2021-02-01lei_xsearch: load PublicInbox::Smsg
We use $smsg->populate here, so ensure it's loaded although PublicInbox::Search currently loads it.
2021-02-01lei_dedupe: use Digest::SHA
While it's loaded by ContentHash, we use Digest::SHA directly in this package for smsg and OID-only deduplication.
2021-02-01lei: keep $lei around until workers are reaped
This prevents SharedKV->DESTROY in lei-daemon from triggering before DB handles are closed in lei2mail processes. The {each_smsg_not_done} pipe was not sufficient in this case: that gets closed at the end of the last git_to_mail callback invocation.
2021-02-01sharedkv: release {dbh} before rmtree
This may be needed to avoid warnings/errors when operating in single process mode in the future.
2021-02-01lei: remove syslog dependency
It doesn't seem necessary now that we redirect and write stuff to errors.log, which gets checked every run.

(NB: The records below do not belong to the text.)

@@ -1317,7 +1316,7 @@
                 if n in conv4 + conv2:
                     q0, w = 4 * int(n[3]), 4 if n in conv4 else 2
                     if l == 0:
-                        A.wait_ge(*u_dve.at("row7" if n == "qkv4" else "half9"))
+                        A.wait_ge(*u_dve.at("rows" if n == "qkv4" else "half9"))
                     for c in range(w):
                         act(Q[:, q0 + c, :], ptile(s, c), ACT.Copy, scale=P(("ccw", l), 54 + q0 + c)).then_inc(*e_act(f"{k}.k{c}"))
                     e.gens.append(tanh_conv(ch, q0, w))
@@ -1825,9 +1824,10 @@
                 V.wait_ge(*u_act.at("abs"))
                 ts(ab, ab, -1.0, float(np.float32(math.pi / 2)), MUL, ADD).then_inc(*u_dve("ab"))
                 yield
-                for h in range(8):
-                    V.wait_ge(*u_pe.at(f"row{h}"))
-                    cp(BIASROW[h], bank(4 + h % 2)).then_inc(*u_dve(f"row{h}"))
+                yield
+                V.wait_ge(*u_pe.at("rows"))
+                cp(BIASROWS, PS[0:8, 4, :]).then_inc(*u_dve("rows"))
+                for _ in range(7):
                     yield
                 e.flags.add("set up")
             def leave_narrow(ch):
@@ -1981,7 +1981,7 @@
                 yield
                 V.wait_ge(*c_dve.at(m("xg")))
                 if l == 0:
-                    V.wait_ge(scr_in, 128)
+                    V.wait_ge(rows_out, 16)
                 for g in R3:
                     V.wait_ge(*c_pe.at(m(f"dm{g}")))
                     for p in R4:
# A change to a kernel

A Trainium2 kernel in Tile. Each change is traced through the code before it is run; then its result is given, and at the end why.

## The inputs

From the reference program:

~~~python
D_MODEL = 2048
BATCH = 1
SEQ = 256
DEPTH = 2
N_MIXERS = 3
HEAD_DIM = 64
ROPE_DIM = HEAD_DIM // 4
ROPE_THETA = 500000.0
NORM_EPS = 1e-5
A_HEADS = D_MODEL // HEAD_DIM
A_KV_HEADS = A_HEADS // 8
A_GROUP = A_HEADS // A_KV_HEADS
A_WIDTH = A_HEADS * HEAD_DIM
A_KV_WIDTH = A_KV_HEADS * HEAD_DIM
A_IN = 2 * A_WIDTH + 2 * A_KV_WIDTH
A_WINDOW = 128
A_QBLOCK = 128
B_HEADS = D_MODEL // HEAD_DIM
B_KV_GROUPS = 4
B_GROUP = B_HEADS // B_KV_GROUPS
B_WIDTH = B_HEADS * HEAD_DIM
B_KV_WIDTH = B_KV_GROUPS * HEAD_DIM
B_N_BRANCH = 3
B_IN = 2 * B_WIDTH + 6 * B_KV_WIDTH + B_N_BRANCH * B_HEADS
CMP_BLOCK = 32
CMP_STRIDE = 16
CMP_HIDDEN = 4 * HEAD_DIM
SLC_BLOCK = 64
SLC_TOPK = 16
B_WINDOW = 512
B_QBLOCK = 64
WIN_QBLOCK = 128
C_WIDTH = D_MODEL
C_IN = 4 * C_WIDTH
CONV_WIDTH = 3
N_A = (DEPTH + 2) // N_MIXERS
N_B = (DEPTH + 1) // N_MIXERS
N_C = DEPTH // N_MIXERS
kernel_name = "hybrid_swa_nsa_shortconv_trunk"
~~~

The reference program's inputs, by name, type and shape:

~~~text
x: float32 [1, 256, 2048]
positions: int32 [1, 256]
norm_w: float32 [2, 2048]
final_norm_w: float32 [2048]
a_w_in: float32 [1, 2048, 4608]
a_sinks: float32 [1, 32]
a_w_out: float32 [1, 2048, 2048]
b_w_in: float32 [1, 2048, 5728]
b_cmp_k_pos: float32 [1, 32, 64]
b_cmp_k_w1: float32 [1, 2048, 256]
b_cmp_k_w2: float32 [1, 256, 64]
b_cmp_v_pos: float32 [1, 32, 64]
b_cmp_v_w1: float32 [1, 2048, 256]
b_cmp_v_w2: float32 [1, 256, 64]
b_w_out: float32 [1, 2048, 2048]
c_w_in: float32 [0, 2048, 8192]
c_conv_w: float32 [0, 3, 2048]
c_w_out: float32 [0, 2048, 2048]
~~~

2021-02-01ipc: more helpful ETOOMANYREFS error messages
ETOOMANYREFS is probably a unfamiliar error to most users, so give a hint about RLIMIT_NOFILE. This can be hit on my system running 3 simultaneous queries with my system default limit of 1024. There's also no need to import Errno constants for uncommon errors, so we'll stop using Errno, here. We'll also try to bump RLIMIT_NOFILE as much as possible to avoid this error.
2021-02-01lei: remove SIGPIPE handler
It doesn't save us any code, and the action-at-a-distance element was making it confusing to track down actual problems. Another potential problem was keeping references alive too long. So do like we would a C100K server and check every write while still ensuring lei(1) exit with a proper SIGPIPE iff needed.